Given the volume of code these models were trained on, they've almost certainly seen examples of this kind of subterfuge. If you asked a coding agent to write code that looked benign but contained a security vulnerability, it could probably do it. The reverse is also true: an agent could produce code that unintentionally introduces vulnerabilities in ways that are hard to spot in review.

Ken Thompson's Reflections on Trusting Trust paper explored a related idea decades ago. A compiler could take clean source code, inject malicious behavior during compilation, and conceal the injection. Every tool in the chain would have to be trusted. We saw this with the XZ Utils backdoor, where an attacker spent two years gaining trust as a maintainer before injecting malicious code into a compression library used across the internet.

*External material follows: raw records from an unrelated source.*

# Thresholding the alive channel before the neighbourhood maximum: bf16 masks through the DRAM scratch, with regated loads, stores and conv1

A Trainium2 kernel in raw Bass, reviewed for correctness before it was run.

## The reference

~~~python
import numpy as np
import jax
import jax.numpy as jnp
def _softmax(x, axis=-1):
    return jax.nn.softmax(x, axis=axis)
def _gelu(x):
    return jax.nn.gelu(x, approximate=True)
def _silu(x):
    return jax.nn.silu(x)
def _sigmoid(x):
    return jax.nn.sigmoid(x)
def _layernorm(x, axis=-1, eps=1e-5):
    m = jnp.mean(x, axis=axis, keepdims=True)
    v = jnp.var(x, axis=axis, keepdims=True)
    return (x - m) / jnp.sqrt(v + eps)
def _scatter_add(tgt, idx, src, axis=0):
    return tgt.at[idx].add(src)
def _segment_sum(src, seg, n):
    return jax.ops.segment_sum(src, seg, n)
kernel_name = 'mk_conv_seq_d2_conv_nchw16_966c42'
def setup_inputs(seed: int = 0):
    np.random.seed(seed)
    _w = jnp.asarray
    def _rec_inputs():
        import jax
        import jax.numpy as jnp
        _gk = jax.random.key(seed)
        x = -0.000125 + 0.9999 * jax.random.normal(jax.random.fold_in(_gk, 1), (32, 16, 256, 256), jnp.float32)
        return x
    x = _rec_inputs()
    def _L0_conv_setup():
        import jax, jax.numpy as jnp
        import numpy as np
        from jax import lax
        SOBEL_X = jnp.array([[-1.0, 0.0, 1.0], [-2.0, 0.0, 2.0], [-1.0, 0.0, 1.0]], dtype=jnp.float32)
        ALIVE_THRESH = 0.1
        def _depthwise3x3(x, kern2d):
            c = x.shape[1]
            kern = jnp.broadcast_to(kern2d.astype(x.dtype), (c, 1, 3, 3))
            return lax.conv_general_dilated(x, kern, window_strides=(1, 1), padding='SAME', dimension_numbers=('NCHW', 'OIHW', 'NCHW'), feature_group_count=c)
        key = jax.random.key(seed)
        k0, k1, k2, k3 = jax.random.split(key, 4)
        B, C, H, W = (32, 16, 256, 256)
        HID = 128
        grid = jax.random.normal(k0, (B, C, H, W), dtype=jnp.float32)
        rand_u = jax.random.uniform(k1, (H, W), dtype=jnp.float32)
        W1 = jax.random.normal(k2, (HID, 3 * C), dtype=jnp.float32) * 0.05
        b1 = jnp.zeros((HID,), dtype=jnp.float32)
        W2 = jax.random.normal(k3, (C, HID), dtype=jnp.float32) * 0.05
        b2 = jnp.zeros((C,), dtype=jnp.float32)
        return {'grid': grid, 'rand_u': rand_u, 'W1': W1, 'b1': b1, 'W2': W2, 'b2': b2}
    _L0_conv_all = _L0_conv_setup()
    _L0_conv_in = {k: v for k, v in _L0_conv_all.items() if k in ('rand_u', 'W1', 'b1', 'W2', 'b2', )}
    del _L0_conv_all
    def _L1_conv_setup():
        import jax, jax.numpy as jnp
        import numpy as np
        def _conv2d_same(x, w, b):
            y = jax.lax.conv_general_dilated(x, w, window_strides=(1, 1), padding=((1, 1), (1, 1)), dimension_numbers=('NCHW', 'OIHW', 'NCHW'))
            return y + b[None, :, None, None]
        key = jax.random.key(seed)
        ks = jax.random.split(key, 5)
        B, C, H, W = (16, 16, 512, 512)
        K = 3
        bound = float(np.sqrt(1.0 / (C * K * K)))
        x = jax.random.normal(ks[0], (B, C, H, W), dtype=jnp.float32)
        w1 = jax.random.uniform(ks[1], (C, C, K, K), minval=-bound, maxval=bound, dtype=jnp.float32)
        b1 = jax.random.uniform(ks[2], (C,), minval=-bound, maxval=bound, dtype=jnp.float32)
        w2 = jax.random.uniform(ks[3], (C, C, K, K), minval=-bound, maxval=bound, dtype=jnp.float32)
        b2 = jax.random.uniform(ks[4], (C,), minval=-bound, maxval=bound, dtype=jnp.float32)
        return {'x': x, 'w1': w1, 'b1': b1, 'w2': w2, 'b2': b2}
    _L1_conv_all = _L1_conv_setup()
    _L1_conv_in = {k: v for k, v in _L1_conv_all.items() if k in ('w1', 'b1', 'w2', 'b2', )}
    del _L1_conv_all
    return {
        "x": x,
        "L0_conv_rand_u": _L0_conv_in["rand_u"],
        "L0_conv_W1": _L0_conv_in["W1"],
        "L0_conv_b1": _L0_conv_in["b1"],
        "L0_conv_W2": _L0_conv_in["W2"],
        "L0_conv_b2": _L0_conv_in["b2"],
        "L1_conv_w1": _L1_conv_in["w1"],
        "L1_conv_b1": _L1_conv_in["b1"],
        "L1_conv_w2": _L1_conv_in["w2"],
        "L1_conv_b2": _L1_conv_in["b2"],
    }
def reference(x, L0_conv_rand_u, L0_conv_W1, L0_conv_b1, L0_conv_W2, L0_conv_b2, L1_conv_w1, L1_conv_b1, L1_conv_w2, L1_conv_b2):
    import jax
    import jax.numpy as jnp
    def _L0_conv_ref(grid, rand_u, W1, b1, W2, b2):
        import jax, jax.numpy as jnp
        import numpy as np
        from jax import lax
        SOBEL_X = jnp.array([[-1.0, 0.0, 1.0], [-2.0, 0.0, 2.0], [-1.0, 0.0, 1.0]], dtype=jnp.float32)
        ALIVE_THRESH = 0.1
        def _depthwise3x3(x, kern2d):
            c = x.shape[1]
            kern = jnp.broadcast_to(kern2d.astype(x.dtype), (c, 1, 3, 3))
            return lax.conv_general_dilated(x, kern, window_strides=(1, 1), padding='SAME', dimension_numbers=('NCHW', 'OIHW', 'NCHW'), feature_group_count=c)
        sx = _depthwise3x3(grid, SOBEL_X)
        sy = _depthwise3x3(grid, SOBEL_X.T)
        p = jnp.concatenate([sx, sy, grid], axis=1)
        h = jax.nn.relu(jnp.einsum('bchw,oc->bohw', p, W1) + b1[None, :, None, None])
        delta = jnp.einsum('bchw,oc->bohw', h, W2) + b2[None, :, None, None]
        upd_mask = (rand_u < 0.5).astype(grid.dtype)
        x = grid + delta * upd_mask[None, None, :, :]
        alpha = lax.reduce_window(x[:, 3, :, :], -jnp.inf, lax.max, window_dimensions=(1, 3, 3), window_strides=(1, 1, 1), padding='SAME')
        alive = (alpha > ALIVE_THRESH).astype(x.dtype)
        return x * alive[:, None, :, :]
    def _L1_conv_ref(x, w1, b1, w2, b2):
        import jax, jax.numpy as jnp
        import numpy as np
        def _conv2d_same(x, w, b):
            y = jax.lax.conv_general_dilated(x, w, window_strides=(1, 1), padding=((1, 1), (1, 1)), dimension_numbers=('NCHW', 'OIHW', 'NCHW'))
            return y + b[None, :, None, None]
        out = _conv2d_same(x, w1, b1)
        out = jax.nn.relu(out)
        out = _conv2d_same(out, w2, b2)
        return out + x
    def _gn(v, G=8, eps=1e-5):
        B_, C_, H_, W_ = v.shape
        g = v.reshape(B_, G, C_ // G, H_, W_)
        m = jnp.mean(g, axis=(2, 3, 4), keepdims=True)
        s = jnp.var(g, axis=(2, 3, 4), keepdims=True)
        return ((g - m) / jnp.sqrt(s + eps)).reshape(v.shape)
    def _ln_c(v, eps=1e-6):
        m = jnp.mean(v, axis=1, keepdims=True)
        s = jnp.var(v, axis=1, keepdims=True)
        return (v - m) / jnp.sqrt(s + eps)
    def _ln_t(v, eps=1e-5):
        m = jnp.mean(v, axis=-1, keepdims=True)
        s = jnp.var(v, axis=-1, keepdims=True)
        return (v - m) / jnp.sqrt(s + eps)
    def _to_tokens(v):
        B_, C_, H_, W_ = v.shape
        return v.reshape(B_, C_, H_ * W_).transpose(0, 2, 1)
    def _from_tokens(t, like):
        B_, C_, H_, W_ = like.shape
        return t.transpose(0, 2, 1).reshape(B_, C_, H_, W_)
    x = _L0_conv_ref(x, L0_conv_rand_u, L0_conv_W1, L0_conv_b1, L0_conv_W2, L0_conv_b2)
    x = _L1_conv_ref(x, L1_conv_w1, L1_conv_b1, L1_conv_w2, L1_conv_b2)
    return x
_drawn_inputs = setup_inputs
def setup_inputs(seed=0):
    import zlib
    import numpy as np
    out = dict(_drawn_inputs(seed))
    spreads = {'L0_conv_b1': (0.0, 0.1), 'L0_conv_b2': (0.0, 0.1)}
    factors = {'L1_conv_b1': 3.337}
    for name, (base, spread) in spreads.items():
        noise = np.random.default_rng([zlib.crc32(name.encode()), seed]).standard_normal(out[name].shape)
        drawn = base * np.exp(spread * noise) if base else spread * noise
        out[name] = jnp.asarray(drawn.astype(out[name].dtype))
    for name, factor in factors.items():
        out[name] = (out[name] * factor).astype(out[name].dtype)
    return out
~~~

A single researcher at Microsoft caught it by noticing a minor test fluctuation.

AI code review is just AI protecting against AI. If the agent writing the code and the agent reviewing the code share the same fundamental limitations around authorization and security, you haven't actually added a meaningful check. You've added the appearance of one.

What we recommend

Recognize which paradigm you're operating in. Personal assistant, sanctioned assistant, or digital workforce each carry different implications for authorization. From an ease-of-use perspective, impersonation wins. From a security perspective, giving agents their own non-human identities and locking them down with fine-grained permissions is the strongest approach. From an accountability perspective, attenuating a specific user's permissions is the best balance.

Treat agents like interns. They're capable and well-meaning, but they sometimes lose the plot. They need guidance, frequent check-ins, and limited blast radius. Smaller, well-scoped tasks succeed far more often than broad mandates.

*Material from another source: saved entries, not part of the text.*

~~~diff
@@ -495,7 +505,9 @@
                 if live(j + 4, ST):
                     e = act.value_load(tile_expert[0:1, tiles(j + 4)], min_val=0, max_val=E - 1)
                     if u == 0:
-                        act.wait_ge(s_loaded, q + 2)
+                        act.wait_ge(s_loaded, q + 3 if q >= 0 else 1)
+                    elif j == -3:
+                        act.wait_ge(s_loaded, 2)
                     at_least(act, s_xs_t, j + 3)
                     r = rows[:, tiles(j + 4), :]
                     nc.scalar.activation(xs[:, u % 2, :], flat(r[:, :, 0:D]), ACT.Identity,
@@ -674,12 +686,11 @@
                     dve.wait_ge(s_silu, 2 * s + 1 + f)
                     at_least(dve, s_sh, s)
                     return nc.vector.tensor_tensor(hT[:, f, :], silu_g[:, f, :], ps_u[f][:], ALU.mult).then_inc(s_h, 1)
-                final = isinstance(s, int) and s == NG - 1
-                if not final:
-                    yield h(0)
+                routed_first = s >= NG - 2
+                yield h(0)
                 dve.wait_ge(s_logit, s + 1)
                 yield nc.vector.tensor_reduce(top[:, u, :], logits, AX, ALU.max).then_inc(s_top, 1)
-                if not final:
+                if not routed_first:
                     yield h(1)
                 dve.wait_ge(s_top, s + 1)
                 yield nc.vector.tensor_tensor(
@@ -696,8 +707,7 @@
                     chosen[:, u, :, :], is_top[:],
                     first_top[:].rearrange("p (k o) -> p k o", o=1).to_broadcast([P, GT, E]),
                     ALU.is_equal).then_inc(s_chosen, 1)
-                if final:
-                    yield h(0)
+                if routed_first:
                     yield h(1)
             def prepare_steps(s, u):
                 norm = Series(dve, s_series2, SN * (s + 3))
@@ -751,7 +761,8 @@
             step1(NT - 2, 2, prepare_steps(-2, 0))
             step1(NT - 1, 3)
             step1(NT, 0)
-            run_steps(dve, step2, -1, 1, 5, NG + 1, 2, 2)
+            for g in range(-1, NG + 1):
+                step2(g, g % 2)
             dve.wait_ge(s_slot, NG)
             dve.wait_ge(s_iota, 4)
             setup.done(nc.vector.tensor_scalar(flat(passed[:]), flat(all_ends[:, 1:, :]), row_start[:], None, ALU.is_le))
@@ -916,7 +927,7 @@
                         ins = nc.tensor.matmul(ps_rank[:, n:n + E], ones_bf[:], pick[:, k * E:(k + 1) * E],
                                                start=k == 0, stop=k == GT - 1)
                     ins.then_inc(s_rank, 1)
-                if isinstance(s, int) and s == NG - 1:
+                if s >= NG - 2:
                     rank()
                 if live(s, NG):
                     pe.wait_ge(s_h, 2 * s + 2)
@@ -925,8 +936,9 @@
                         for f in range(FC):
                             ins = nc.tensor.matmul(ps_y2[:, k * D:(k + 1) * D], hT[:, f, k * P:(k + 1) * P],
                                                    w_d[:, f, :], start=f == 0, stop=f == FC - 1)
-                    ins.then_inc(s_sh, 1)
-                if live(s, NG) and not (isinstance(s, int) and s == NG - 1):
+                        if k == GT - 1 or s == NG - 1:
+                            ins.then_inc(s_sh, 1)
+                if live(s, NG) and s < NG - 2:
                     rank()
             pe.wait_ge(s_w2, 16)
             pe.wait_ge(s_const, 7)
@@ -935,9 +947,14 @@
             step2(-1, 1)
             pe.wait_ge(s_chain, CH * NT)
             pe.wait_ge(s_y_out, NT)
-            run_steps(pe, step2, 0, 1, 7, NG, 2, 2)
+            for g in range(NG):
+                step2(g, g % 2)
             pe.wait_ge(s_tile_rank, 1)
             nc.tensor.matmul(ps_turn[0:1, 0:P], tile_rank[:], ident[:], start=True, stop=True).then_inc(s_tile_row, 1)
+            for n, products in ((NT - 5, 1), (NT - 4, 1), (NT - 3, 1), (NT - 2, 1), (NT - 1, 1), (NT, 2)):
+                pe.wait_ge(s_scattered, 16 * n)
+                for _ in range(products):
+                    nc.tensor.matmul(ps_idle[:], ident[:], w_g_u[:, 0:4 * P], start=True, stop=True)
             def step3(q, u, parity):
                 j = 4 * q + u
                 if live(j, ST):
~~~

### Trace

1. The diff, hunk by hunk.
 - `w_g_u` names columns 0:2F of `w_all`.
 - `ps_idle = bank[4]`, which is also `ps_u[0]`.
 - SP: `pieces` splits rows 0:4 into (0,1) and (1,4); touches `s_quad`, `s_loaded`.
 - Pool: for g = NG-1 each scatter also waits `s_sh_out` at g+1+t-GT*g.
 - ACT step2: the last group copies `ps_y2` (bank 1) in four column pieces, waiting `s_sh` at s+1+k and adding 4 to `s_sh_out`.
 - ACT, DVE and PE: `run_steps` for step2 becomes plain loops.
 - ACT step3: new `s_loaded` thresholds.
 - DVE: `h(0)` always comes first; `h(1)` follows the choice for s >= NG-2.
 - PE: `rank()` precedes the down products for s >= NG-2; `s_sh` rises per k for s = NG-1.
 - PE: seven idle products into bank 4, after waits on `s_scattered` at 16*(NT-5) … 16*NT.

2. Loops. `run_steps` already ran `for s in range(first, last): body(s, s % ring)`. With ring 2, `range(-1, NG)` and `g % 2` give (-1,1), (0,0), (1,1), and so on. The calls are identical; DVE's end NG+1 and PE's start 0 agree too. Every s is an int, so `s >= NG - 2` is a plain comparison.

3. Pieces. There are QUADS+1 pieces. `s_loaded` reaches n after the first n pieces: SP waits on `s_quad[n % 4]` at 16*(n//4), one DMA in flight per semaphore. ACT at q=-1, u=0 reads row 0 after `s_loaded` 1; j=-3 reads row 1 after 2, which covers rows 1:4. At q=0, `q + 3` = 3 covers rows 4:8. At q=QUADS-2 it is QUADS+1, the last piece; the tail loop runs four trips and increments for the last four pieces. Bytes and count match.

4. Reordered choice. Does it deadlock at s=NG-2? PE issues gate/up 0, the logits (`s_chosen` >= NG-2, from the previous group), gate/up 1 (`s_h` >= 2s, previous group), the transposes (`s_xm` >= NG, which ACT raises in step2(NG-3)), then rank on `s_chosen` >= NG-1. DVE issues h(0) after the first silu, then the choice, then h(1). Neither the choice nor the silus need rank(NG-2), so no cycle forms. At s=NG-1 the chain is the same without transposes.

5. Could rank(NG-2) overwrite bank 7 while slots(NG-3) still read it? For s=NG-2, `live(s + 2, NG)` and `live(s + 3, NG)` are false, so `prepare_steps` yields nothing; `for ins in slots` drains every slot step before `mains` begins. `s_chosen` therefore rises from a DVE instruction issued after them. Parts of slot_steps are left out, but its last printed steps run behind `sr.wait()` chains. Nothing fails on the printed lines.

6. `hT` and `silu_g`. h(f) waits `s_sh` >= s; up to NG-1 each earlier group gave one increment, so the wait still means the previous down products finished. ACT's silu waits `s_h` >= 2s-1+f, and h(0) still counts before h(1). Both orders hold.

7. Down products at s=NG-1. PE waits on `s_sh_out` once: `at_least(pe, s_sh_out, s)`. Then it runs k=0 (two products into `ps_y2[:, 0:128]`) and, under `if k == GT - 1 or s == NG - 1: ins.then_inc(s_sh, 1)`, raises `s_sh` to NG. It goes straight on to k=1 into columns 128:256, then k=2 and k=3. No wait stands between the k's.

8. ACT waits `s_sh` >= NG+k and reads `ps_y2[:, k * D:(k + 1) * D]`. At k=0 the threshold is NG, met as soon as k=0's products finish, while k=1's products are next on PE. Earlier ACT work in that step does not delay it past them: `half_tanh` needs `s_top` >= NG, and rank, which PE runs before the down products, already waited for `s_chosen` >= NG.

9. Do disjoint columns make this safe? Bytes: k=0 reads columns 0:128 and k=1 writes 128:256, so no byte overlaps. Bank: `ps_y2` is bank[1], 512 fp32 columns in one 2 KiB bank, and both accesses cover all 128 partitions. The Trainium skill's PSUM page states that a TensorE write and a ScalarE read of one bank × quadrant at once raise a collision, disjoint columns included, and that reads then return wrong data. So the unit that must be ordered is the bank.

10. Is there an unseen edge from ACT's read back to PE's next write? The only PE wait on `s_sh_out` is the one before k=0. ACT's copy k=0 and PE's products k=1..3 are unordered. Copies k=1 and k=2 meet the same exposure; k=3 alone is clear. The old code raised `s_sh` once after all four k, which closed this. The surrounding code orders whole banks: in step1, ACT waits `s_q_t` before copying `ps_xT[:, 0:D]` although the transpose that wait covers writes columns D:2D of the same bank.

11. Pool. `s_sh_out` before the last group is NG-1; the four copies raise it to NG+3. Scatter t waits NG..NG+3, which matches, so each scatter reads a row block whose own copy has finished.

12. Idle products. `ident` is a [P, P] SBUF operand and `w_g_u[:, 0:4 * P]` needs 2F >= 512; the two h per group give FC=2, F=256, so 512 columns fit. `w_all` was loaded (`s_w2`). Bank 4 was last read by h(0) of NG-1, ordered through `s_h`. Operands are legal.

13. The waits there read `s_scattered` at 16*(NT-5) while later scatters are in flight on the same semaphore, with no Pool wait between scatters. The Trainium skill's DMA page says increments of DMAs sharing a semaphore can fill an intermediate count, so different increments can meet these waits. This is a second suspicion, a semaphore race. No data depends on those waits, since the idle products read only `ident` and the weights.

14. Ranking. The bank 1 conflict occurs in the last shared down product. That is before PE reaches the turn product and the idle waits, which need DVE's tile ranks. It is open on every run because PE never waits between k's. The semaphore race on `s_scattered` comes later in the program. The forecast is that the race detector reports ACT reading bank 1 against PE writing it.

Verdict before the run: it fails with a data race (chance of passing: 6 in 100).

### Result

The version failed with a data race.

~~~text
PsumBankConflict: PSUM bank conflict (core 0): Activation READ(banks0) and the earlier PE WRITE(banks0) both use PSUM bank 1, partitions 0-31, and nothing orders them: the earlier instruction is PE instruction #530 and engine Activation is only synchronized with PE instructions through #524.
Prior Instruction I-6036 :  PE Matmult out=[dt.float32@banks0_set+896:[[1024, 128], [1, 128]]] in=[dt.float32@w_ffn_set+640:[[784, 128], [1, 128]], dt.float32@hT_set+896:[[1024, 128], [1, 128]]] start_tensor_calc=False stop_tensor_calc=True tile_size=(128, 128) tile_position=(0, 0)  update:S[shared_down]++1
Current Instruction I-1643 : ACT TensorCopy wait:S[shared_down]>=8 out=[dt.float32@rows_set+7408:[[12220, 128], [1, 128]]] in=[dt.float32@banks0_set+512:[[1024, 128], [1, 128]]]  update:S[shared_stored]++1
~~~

And be skeptical of anyone who tells you how to do AI correctly. Most of them are selling something. That includes us.

FAQ

Can I just use OAuth scopes to control what my agents do?

Standard OAuth scopes are too broad for most agent use cases. A scope like files:read grants access to all files, when you need something like "read documents in this specific project folder for the next 30 minutes." Fine-grained authorization systems built on relationship-based access control (ReBAC) can express those kinds of boundaries. OAuth handles authentication well, but the authorization layer needs to be more granular.

What's the difference between authentication and authorization for agents?

Authentication answers "who is this agent?" Authorization answers "what is this agent allowed to do?" Protocols like MCP and A2A have made progress on the authentication side, but authorization is still largely left as an exercise for the implementer. That gap is one of the primary blockers to deploying agents safely at scale.

How do I handle permissions when an agent needs to do something it wasn't originally provisioned for?

This is one of the harder problems in agent authorization. Agents are non-deterministic and may find valid paths to solving a problem that you didn't anticipate at deployment time. The best approach is to combine fine-grained permissions with monitoring and a process for updating the agent's authorization profile over time. Some teams implement human-in-the-loop approval for actions that fall outside the agent's current permissions.

Should every agent get its own identity?

Not necessarily. It depends on the deployment paradigm. For coding agents running on your laptop, impersonation is fine. For agents deployed as part of your company's infrastructure that serve a function beyond any single person, a dedicated non-human identity makes more sense. The key consideration is what happens to the agent's capabilities when the associated human changes roles or leaves.

Is there a standard for agent authorization yet?

Not yet. MCP defines how agents interact with tools. A2A defines how agents interact with each other. Both recommend following authorization best practices, but neither enforces a specific model. The authorization layer is intentionally left as an implementation decision, which means the responsibility falls on teams building and deploying agents to get it right.